Prima delle elezioni del 13 maggio 2001 Berlusconi si
era presentato come il futuro presidente degli italiani a tutto campo,
presidente, imprenditore, artigiano, impiegato, operaio. ecc. promettendo che
in cento giorni avrebbe cambiato l'Italia. In parte è anche vero, cioè in tre
mesi è riuscito a varare tante leggi quante forse nemmeno i governi precedenti
erano riusciti nell'arco di una legislatura. Il bello (o il brutto a seconda) è
che queste leggi risultano promulgate quasi tutte per i suoi interessi o
finanziari o d'immagine. Berlusconi come persona non si discute: uomo
accattivante, grande venditore, pragmatico, quasi mitico re Mida capace di
trasformare in oro tutto ciò che tocca. Fa soldi, tanti, dovunque per tutti.

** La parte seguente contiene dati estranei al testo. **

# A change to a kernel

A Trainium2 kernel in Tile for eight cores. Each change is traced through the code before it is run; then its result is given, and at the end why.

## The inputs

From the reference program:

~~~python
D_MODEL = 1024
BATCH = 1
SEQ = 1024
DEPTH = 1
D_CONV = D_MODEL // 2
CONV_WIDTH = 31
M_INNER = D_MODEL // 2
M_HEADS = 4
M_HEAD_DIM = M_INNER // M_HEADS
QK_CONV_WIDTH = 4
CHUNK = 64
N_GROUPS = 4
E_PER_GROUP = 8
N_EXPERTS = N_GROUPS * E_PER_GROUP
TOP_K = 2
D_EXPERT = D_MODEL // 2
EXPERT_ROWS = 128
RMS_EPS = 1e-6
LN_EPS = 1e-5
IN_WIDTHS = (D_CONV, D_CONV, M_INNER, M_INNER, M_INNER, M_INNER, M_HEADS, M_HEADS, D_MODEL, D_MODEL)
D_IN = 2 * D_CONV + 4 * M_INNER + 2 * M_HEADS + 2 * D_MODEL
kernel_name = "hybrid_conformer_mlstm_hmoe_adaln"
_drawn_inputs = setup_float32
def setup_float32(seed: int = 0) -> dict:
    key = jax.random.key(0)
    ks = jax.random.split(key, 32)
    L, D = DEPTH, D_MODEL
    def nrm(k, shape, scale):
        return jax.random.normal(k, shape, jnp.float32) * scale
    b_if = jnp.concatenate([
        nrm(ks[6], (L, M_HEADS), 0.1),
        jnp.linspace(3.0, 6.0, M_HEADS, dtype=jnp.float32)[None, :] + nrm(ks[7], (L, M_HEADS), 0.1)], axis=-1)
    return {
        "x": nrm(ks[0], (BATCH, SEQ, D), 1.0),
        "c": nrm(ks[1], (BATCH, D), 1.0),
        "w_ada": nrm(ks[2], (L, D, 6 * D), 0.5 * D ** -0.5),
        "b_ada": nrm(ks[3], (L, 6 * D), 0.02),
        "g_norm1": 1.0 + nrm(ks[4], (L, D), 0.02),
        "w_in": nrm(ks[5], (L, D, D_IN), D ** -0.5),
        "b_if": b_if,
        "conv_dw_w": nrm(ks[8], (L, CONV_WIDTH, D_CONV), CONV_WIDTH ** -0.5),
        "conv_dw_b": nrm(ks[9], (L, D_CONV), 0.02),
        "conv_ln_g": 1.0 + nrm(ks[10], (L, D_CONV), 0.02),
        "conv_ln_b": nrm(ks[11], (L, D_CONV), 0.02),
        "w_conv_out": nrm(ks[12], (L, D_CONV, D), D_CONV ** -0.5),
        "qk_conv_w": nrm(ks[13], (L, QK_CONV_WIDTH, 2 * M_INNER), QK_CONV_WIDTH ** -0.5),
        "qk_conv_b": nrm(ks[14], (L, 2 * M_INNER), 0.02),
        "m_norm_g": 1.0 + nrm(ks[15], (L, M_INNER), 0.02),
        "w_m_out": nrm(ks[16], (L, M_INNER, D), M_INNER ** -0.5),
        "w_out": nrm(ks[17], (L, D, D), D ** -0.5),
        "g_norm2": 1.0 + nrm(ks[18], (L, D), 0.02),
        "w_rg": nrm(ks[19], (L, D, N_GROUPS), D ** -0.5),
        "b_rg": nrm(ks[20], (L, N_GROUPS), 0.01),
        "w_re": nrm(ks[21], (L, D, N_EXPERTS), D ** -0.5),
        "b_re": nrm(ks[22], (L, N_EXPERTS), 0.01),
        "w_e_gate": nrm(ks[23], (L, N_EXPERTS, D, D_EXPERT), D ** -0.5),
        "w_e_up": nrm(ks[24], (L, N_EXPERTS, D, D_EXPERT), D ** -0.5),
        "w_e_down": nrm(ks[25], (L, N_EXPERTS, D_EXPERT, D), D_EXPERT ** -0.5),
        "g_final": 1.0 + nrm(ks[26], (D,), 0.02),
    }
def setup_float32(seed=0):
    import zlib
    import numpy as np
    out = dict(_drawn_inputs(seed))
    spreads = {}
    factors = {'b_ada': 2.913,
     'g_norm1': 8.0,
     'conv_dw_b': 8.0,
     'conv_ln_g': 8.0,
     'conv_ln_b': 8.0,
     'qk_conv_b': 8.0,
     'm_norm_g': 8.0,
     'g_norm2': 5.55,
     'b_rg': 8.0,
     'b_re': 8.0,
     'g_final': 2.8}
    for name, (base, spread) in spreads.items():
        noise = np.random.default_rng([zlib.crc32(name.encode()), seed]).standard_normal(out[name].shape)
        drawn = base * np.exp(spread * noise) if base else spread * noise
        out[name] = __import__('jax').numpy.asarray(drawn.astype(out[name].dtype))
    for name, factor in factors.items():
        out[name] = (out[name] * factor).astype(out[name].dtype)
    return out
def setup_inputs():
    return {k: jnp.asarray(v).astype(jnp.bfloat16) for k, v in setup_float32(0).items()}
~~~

Agli italiani non importa nulla del comportamento privato di Berlusconi e
concediamo. Maggiormente però dovrebbe loro interessare le conseguenze
pubbliche e morali di certe leggi ed interventi. E qui invece siamo in debito
di ossigeno. Certo, chi vince le elezioni ha il diritto di governare, non però
in modo illimitato e assoluto. Diversamente si cade nella tirannide e nella
dittatura. Se non si rispettano i diritti delle minoranze una democrazia si
autodistrugge. Questo assetto sta per essere stravolto dallo strapotere assunto
dall’attuale presidente del Governo. E qui ovviamente il primo pensiero corre
al falso in bilancio e al conflitto d'interessi. Tutti siamo obbligati a pagare
le tasse e sottoposti al controllo del fisco. Ma se un bel giorno io divento
controllore del fisco, allora mi trovo ad essere un controllato che controlla
se stesso, e quindi un evasore fiscale che non può essere acchiappato.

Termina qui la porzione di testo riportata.